Cris dans la bruine
de Yu Hua

critiqué par Dirlandaise, le 2 juin 2008
(Québec - 69 ans)


La note:  étoiles
Enfance à Nanmen
Un jeune garçon devenu adulte raconte ses souvenirs d'enfance et d'adolescence au sein d'une famille marquée par le comportement violent et fantasque du père. Difficile de résumer ce récit car ce sont des bribes de souvenirs, des petits bouts de vie narrés sans tenir compte de la chronologie. L'écriture de Yu Hua est toujours aussi lumineuse et agréable à lire et ses talents de conteur m'ont encore une fois séduite. Les thèmes de la famille et des relations entre ses membres, de l'amitié et de l'amour naissant forment la trame de cette chronique pour le moins mouvementée. Tout est raconté à travers les yeux d'un enfant qui observe son environnement d'un regard critique et qui découvre la dureté de la vie et surtout la lacheté, la cruauté et la brutalité de l'être humain envers ses semblables.

La famille du narrateur se compose du père, de la mère et de trois fils. Le père a un caractère instable et parfois, il se laisse aller à la violence physique envers son fils et aussi envers son propre père devenu un vieillard incapable de travailler donc considéré comme un parasite. Certains passages sont très durs. Notre jeune garçon doit supporter ce père qui boit et trompe sa femme avec la prostituée du quartier. À l'âge de six ans, il est vendu à un couple sans enfants dont la femme est obsédée par le peur de l'humidité et qui frôle la maladie mentale. Il restera six ans avec eux avant de devoir réintégrer sa vraie famille. Il se fera deux amis à l'école primaire qui finiront par le trahir honteusement.

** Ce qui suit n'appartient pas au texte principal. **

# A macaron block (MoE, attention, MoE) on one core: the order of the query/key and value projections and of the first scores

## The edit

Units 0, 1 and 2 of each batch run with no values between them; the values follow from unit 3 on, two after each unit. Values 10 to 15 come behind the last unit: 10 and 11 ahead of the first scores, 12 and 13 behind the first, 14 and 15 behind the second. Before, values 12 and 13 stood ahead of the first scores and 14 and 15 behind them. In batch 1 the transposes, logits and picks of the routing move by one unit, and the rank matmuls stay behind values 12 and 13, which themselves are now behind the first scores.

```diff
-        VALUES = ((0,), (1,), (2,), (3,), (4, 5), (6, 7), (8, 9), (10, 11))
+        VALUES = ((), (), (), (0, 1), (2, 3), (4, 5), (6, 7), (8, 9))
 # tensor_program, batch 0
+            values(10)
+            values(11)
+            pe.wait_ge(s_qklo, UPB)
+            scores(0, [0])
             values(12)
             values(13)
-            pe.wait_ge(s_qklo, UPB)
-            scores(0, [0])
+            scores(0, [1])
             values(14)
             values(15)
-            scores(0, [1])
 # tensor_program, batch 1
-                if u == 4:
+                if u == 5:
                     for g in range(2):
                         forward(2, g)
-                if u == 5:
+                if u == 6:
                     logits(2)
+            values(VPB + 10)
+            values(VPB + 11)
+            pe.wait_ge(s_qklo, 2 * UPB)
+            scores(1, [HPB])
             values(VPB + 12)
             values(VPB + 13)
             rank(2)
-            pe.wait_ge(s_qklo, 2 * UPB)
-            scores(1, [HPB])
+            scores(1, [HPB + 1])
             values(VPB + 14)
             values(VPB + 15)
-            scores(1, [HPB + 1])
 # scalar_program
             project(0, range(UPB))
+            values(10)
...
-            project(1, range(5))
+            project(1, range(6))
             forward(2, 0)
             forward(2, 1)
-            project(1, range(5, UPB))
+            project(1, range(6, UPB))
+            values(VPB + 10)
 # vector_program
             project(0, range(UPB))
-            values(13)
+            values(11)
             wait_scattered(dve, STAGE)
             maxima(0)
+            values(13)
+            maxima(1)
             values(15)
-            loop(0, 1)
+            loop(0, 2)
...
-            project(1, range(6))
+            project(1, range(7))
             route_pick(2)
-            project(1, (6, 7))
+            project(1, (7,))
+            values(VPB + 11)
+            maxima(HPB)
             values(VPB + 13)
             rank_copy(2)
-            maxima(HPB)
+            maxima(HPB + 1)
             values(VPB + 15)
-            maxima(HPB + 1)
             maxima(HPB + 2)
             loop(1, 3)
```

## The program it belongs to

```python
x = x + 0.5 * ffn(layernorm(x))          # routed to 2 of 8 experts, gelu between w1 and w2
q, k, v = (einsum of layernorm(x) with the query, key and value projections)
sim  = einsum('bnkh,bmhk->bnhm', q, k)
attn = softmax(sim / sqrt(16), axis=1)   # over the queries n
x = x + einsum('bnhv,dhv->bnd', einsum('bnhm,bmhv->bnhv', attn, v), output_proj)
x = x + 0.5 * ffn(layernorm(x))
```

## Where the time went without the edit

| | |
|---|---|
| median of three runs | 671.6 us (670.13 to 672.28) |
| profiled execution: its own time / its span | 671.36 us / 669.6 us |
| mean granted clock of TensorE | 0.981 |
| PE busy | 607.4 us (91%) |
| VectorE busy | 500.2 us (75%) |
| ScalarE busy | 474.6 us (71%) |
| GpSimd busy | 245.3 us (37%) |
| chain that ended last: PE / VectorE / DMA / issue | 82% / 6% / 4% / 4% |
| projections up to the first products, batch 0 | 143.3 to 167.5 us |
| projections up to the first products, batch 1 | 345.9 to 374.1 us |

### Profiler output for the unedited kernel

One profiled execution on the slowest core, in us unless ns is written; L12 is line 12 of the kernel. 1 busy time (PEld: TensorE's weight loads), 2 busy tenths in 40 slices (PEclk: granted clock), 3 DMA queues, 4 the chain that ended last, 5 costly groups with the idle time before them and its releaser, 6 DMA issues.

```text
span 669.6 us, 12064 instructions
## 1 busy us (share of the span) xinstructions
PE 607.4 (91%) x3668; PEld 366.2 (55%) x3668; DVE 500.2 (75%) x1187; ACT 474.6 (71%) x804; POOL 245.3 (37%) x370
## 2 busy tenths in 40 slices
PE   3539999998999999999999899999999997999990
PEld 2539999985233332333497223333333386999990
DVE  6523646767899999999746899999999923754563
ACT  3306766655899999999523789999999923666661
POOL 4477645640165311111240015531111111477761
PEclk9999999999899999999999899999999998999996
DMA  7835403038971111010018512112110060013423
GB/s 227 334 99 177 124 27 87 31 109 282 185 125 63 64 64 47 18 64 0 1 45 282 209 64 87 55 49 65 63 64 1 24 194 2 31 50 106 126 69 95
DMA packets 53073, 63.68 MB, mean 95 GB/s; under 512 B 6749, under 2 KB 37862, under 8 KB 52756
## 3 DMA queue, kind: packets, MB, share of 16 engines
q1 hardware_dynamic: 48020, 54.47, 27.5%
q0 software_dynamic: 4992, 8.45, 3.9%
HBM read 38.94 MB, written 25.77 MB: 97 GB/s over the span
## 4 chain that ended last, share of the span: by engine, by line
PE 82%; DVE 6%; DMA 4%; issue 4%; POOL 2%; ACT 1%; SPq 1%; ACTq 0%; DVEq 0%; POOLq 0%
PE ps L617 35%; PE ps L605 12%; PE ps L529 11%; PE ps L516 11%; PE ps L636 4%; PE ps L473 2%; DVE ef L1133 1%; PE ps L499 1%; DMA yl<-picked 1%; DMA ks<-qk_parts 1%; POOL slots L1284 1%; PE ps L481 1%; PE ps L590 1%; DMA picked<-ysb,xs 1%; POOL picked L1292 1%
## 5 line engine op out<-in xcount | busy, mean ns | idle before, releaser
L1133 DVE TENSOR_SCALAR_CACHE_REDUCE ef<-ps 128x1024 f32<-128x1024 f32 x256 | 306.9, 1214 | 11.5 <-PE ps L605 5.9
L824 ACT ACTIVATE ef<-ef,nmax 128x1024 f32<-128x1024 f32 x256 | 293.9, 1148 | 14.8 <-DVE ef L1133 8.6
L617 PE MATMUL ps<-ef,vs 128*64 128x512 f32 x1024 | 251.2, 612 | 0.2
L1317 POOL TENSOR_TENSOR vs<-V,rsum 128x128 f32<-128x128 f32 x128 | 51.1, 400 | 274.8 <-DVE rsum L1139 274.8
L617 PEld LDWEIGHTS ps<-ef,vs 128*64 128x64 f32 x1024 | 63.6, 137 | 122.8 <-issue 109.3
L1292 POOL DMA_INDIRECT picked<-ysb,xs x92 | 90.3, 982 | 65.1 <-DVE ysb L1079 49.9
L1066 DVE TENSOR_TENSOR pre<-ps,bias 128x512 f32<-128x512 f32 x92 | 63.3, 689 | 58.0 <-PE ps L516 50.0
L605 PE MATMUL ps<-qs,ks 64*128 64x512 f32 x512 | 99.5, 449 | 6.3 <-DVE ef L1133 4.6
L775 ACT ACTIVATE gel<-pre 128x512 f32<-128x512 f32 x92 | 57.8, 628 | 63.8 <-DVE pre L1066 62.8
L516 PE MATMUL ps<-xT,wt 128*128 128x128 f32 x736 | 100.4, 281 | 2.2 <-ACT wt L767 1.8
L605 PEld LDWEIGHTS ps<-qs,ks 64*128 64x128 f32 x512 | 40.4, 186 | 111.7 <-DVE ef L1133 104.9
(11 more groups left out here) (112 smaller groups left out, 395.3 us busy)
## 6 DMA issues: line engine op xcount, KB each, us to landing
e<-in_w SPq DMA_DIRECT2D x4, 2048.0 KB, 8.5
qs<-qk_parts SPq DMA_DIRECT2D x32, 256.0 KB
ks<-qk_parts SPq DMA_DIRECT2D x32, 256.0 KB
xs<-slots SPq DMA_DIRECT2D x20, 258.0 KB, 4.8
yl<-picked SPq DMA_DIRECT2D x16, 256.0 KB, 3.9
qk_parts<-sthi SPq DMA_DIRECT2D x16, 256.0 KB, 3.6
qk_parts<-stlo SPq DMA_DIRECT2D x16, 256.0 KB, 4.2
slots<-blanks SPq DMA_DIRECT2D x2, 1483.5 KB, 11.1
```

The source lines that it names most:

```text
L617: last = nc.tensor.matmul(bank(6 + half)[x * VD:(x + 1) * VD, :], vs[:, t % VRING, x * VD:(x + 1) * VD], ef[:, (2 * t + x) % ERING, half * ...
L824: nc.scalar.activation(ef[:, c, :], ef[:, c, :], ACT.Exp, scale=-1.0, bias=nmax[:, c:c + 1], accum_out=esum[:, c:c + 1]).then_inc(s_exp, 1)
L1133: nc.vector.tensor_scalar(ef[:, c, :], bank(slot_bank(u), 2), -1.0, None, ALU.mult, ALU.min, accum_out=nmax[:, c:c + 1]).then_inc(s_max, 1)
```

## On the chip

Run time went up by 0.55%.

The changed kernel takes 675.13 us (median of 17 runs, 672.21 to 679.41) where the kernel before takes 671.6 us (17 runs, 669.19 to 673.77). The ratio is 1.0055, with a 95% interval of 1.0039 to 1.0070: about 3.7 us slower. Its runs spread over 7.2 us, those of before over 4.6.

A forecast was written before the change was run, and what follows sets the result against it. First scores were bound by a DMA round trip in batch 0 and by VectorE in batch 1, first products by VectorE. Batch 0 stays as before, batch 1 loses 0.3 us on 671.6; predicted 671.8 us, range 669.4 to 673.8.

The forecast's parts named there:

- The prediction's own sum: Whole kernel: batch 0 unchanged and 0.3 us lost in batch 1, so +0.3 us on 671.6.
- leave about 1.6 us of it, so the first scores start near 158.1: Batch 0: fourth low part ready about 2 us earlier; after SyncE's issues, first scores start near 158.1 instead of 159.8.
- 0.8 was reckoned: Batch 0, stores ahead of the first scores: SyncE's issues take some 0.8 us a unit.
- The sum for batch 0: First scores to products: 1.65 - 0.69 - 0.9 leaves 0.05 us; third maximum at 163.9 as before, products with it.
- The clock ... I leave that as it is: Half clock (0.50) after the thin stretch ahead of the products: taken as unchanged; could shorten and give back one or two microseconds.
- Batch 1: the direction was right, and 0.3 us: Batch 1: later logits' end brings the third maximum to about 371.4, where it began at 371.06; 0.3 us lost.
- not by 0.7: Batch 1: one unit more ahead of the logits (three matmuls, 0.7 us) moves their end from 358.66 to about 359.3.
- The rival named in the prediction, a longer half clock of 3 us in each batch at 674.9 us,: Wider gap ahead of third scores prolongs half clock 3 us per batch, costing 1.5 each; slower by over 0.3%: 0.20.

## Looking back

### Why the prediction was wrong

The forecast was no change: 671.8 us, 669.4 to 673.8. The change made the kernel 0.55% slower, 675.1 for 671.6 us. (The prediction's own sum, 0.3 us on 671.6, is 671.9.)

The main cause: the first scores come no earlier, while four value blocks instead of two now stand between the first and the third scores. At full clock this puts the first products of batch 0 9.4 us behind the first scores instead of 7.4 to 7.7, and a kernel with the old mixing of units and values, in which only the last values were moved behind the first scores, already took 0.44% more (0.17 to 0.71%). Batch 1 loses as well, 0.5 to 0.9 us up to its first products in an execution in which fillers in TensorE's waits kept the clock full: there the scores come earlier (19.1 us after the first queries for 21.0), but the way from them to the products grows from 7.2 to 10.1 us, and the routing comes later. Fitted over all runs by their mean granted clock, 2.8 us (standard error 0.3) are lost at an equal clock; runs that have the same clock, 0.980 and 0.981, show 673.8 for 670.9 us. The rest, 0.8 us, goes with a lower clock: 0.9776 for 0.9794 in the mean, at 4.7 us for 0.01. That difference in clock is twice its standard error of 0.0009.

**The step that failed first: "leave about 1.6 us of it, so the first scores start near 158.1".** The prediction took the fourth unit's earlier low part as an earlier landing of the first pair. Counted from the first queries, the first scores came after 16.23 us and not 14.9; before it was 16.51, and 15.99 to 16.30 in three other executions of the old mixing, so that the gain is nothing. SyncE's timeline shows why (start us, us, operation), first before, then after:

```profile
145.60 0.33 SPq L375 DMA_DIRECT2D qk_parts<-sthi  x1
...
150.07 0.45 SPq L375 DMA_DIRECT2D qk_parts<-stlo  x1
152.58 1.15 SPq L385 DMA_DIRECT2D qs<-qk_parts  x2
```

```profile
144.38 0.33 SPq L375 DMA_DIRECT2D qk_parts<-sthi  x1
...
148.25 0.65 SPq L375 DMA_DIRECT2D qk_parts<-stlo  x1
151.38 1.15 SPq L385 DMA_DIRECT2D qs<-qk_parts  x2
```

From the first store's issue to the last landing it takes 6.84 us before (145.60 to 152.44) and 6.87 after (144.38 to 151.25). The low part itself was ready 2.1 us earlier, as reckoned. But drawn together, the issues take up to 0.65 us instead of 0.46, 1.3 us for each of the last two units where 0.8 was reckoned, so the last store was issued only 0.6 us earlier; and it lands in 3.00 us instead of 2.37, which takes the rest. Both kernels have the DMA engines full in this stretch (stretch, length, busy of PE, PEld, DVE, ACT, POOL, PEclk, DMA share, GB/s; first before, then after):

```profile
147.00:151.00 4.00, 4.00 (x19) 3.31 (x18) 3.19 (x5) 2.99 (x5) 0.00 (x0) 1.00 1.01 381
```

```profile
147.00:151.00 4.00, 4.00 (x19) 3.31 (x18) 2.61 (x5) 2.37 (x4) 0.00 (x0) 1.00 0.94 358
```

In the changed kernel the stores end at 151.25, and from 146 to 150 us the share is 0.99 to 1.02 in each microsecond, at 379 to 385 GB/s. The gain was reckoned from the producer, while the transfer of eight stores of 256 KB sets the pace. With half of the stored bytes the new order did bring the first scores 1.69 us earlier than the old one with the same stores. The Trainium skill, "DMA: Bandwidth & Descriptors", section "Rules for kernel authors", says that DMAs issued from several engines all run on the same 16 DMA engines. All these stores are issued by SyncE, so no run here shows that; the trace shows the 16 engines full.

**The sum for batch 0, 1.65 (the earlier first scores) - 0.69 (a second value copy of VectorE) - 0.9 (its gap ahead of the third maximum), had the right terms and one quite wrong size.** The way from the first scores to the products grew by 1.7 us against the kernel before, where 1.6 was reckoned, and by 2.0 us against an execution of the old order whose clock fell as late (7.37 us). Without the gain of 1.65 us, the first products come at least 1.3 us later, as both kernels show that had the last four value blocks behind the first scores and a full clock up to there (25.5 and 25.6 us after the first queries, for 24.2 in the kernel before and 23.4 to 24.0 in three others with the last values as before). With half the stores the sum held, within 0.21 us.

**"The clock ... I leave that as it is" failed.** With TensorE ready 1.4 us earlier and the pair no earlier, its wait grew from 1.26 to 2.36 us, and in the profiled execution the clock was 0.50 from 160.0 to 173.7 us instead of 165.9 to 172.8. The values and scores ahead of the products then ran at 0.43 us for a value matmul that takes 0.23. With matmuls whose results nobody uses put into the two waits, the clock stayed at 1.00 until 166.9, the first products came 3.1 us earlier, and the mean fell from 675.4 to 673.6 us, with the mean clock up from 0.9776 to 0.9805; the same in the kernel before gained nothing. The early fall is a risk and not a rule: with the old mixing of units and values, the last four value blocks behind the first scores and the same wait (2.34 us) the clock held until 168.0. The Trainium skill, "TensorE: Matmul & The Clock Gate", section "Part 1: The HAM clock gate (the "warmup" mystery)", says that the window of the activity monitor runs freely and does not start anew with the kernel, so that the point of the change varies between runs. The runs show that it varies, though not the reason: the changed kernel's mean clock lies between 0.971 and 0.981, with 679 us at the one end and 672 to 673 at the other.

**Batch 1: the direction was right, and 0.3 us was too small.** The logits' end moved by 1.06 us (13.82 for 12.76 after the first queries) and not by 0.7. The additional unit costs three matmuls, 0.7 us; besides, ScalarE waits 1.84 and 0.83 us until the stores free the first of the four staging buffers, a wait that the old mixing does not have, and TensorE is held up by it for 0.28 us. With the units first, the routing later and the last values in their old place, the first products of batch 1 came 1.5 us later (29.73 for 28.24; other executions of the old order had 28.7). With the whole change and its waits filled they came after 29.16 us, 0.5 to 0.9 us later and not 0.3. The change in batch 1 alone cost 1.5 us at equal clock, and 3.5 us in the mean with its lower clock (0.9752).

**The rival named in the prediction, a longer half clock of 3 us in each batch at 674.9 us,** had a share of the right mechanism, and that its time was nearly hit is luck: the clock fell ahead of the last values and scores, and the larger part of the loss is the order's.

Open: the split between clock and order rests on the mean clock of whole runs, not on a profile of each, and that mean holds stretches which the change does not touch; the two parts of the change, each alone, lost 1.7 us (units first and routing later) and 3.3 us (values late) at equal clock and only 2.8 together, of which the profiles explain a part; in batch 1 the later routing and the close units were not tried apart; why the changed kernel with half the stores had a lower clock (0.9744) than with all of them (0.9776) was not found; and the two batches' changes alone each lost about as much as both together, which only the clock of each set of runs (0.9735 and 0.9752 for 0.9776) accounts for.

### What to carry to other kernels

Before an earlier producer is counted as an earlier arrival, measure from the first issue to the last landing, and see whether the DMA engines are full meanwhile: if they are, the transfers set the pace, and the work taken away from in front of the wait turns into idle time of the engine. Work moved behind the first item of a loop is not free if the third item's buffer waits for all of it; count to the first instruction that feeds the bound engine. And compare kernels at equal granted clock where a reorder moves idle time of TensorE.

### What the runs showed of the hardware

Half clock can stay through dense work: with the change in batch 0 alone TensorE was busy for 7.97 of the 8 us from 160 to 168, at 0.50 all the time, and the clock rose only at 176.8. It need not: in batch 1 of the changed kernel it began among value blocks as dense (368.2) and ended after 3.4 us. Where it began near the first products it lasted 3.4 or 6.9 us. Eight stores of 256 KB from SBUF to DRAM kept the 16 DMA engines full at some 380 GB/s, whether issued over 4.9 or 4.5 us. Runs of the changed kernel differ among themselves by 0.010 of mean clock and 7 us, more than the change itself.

C'est la vie ordinaire qui est racontée avec ses petits drames, ses mesquineries, ses moments de court bonheur, ses angoisses, ses trahisons. La fin comporte un évènement spectaculaire qui viendra influer sur le destin de cet enfant extrêmement sensible et attachant, considéré comme pas grand chose par son père et qui souffre cruellement du manque d'amour et de chaleur humaine.

Un très beau récit déployé d'une façon simple et harmonieuse par l'écriture talentueuse de Yu Hua.

"À cet instant, je vis distinctement son visage qui avait subi les ravages du temps et dont les rides apparaissaient nettement. Quand elle posa sur moi son regard qui avait perdu sa fougue juvénile, ce fut comme si une poussière sombre flottait vers moi. Elle se détourna et marcha vers le puits, exposant sans pitié à ma vue ses fesses tombantes et sa taille épaisse. Ce fut à ce moment que je m'éloignai. Le chagrin qui me submergeait n'était pas dû à ma disparition de la mémoire de Feng Yuqing, mais plutôt au fait que pour la première fois, j'assistais de mes propres yeux au cruel flétrissement de la beauté."